If these guys were going to get scurvy, they would have got it.
Not as far as anyone could tell, which is interesting.
Well, for scurvy, so one hypothesis is that if you eat a lot of meat, you get a lot of this nutrient called carnitine.
And maybe carnitine does some of the same stuff in our bodies that vitamin C does.
And so that would mean we would need less vitamin C. That's a hypothesis.
It has not been tested as far as I can tell.
And we also know that fresh meat actually does have a bit of vitamin C in it.
In fact, studies have found that some of the traditional meat foods that are eaten up north by people native to that region, like whale skin, they're surprisingly good sources of vitamin C. But most people on the carnivore diet, I mean, including this Stephenson and Anderson, right, they weren't eating whale skin, were they?

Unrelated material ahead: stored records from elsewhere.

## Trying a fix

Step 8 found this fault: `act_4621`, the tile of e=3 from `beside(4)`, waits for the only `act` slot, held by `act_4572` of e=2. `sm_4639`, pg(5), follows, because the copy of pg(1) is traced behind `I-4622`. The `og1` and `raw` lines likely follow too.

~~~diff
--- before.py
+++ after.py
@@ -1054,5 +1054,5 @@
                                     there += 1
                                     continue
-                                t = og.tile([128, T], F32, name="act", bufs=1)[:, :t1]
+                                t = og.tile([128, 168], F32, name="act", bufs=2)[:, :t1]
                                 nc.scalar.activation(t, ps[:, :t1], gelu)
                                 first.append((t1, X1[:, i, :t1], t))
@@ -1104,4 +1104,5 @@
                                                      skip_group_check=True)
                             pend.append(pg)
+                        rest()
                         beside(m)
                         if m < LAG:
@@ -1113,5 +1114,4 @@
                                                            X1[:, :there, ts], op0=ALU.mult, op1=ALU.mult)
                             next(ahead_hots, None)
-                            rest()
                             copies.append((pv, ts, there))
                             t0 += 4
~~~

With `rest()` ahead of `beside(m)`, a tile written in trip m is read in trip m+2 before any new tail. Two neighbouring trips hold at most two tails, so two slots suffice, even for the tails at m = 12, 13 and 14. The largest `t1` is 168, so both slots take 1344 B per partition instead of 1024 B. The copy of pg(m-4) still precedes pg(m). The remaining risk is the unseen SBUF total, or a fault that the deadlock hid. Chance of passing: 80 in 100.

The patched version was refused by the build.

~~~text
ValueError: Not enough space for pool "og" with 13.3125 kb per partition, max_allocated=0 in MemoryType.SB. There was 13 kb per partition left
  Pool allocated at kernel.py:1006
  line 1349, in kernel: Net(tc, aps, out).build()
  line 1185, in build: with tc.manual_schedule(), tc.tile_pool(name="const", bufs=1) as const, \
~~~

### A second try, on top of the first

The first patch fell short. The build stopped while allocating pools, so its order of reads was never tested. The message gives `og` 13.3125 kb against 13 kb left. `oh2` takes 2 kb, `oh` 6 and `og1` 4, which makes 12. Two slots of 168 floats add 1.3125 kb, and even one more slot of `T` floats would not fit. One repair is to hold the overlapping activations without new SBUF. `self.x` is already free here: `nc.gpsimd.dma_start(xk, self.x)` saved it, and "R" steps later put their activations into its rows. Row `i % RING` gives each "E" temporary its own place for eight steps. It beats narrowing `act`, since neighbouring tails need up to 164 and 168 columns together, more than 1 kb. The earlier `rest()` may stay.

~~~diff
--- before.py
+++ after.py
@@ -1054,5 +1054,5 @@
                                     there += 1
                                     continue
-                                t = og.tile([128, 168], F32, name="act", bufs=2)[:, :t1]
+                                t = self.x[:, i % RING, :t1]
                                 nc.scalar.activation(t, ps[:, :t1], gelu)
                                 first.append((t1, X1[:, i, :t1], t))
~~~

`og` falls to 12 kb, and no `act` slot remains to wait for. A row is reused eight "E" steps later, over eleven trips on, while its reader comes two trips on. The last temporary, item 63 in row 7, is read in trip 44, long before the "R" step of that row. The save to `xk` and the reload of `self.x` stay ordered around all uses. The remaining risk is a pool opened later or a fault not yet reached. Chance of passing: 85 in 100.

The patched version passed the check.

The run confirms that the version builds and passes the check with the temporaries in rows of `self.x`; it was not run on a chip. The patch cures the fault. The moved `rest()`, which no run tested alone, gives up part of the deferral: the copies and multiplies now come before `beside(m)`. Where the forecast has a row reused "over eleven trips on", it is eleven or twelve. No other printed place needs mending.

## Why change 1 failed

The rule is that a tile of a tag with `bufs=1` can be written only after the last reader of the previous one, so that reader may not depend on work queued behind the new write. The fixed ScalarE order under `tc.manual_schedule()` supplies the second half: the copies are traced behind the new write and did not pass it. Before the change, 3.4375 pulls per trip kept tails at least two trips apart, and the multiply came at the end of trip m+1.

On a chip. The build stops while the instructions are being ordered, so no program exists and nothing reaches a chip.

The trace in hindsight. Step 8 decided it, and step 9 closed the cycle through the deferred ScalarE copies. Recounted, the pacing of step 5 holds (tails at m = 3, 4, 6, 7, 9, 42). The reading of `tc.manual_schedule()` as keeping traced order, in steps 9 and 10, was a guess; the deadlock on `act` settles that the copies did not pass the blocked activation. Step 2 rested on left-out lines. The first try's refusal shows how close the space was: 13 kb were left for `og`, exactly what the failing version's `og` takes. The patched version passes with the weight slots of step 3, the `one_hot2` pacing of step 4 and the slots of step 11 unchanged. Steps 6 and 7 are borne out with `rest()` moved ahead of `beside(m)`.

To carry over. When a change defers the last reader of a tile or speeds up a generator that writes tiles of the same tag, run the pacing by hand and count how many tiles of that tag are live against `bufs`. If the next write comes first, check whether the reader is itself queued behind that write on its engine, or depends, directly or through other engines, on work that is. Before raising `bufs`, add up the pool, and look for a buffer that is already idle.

No, they were probably eating organ meats, though, like liver, which does have a little vitamin C in it.
And it has other micronutrients like folate.
But another explanation for why these people were okay is that maybe if you don't eat any carbs at all, your body can adjust in these really interesting ways.
So, for example, with folate, even if you are a carnivore dieter who's like, ew, I don't want to eat liver, what we have seen is that people on really low-carb diets, their gut bugs start pumping out more folate.
So in some ways, the body can kind of adjust in certain circumstances.